• [WHAT IS REQUIRED] Please show every line from the entries that carries the word "mult".

• [Records excerpted from a collection]
=-=-=-=-=
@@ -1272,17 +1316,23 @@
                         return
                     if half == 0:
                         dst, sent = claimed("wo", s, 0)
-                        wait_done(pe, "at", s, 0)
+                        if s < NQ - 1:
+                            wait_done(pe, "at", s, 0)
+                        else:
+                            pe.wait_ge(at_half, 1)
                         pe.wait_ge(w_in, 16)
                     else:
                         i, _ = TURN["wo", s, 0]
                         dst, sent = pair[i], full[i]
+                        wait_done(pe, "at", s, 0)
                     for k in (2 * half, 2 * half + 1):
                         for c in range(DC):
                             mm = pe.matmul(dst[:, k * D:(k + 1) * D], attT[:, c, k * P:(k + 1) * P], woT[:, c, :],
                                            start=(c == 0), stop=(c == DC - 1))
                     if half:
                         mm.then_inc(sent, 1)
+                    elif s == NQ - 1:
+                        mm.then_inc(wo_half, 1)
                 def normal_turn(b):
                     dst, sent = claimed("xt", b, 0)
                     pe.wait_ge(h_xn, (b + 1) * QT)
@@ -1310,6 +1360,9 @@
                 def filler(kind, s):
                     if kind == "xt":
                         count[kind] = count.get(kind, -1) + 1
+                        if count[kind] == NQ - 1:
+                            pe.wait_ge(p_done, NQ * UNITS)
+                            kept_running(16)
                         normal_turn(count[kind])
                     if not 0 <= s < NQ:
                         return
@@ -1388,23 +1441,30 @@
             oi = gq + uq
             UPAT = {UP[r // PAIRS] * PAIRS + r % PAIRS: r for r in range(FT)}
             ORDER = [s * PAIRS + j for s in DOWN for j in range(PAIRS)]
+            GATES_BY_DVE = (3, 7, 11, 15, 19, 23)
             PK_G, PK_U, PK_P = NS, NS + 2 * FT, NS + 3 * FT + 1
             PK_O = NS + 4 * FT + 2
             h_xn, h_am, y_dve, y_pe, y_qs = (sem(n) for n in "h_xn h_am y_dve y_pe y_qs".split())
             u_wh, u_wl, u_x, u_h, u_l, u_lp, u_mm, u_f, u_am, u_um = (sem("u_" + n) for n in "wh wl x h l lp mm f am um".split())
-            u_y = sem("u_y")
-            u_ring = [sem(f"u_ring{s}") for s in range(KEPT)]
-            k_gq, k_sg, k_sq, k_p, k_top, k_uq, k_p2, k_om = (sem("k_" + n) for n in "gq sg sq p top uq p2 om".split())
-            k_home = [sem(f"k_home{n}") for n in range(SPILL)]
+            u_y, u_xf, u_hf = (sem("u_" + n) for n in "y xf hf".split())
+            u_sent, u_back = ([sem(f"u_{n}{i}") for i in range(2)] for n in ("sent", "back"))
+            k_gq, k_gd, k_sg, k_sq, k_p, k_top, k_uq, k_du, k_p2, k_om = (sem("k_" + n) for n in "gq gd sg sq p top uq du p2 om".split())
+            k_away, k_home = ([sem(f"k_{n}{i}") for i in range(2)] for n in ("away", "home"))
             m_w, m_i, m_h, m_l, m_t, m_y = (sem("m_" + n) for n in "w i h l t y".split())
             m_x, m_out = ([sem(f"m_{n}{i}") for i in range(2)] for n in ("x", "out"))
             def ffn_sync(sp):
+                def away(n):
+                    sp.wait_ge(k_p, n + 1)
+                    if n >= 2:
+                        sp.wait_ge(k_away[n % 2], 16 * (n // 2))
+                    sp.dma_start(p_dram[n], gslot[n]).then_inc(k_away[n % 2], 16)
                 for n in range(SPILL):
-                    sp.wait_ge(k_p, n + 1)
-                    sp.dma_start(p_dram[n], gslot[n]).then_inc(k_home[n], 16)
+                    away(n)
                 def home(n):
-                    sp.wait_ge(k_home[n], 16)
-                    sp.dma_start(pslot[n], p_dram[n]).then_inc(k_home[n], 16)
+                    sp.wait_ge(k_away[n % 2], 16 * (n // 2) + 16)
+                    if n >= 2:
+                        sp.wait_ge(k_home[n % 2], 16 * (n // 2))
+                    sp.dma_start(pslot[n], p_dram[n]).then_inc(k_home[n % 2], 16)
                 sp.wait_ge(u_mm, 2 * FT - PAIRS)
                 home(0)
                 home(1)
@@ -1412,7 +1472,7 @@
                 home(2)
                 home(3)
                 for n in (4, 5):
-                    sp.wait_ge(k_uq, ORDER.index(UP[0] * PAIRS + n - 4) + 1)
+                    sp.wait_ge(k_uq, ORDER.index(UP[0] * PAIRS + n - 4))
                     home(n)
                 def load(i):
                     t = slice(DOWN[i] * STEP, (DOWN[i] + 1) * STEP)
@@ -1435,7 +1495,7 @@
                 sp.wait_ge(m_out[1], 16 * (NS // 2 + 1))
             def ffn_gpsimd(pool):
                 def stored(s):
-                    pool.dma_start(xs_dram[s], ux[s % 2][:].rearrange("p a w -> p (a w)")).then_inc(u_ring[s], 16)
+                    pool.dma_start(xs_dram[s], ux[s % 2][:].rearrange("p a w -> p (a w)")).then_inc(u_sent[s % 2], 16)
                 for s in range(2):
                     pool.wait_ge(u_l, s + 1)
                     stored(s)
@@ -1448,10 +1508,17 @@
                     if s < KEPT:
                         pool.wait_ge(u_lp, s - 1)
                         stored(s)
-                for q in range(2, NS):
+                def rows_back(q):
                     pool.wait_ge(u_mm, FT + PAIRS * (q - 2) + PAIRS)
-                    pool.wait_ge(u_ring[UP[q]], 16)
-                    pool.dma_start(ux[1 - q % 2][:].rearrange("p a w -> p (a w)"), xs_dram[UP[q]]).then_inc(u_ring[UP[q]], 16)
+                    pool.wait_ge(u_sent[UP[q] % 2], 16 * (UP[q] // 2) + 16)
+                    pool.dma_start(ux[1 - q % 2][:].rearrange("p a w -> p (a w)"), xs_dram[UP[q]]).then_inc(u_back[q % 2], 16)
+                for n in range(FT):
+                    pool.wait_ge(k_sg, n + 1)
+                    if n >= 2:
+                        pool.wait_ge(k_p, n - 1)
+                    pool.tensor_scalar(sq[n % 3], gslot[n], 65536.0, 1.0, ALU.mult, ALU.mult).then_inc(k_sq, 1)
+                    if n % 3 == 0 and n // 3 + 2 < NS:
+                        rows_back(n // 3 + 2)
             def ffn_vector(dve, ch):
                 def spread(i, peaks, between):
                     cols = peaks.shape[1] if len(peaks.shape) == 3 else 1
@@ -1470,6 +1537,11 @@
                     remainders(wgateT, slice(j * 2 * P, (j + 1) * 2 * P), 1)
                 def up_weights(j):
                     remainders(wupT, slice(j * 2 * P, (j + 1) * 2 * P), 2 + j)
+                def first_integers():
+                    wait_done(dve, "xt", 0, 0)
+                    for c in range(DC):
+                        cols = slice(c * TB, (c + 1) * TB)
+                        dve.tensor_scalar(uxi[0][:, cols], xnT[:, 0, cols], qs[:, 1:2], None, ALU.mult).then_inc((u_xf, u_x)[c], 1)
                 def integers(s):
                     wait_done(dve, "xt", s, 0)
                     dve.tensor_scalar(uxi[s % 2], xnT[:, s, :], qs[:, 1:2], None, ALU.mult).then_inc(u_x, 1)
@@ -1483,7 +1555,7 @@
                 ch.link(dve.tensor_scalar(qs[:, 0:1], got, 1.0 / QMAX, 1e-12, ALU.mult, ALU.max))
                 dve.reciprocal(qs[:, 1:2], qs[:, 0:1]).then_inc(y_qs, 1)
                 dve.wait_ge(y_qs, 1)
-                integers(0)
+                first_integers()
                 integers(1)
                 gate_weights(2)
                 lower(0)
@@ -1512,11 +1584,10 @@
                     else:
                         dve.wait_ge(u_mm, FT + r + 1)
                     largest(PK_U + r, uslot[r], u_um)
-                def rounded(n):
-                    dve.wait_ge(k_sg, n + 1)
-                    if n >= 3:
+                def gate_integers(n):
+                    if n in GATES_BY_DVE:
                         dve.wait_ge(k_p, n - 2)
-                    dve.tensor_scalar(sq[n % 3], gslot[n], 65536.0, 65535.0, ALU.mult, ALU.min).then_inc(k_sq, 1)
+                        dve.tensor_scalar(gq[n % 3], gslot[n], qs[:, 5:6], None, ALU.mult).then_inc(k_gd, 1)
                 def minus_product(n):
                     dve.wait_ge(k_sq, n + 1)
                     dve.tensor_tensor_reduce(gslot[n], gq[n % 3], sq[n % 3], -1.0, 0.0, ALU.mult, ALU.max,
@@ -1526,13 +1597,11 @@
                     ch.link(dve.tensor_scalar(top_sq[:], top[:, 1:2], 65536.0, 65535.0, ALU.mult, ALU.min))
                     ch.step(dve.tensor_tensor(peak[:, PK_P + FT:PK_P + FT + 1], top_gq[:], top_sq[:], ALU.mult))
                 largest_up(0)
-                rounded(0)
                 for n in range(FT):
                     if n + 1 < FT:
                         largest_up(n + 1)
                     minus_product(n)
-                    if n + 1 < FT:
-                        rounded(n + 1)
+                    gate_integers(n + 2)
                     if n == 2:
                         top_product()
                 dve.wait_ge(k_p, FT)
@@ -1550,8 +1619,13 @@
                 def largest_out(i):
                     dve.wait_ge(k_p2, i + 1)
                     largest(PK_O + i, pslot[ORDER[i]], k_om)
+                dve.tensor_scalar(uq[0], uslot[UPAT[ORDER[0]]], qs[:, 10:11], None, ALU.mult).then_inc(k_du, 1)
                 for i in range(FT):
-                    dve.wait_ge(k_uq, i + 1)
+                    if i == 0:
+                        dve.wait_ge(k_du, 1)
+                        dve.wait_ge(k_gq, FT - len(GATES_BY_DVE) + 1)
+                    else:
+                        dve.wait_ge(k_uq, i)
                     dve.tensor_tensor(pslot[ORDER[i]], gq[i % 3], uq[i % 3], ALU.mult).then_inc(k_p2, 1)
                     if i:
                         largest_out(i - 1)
=-=-=-=-=
• [RESPONSE TO THIS TASK]
+                    pool.tensor_scalar(sq[n % 3], gslot[n], 65536.0, 1.0, ALU.mult, ALU.mult).then_inc(k_sq, 1)
+                        dve.tensor_scalar(uxi[0][:, cols], xnT[:, 0, cols], qs[:, 1:2], None, ALU.mult).then_inc((u_xf, u_x)[c], 1)
                     dve.tensor_scalar(uxi[s % 2], xnT[:, s, :], qs[:, 1:2], None, ALU.mult).then_inc(u_x, 1)
                 ch.link(dve.tensor_scalar(qs[:, 0:1], got, 1.0 / QMAX, 1e-12, ALU.mult, ALU.max))
-                    dve.tensor_scalar(sq[n % 3], gslot[n], 65536.0, 65535.0, ALU.mult, ALU.min).then_inc(k_sq, 1)
+                        dve.tensor_scalar(gq[n % 3], gslot[n], qs[:, 5:6], None, ALU.mult).then_inc(k_gd, 1)
                     dve.tensor_tensor_reduce(gslot[n], gq[n % 3], sq[n % 3], -1.0, 0.0, ALU.mult, ALU.max,
                     ch.link(dve.tensor_scalar(top_sq[:], top[:, 1:2], 65536.0, 65535.0, ALU.mult, ALU.min))
                     ch.step(dve.tensor_tensor(peak[:, PK_P + FT:PK_P + FT + 1], top_gq[:], top_sq[:], ALU.mult))
+                dve.tensor_scalar(uq[0], uslot[UPAT[ORDER[0]]], qs[:, 10:11], None, ALU.mult).then_inc(k_du, 1)
                     dve.tensor_tensor(pslot[ORDER[i]], gq[i % 3], uq[i % 3], ALU.mult).then_inc(k_p2, 1)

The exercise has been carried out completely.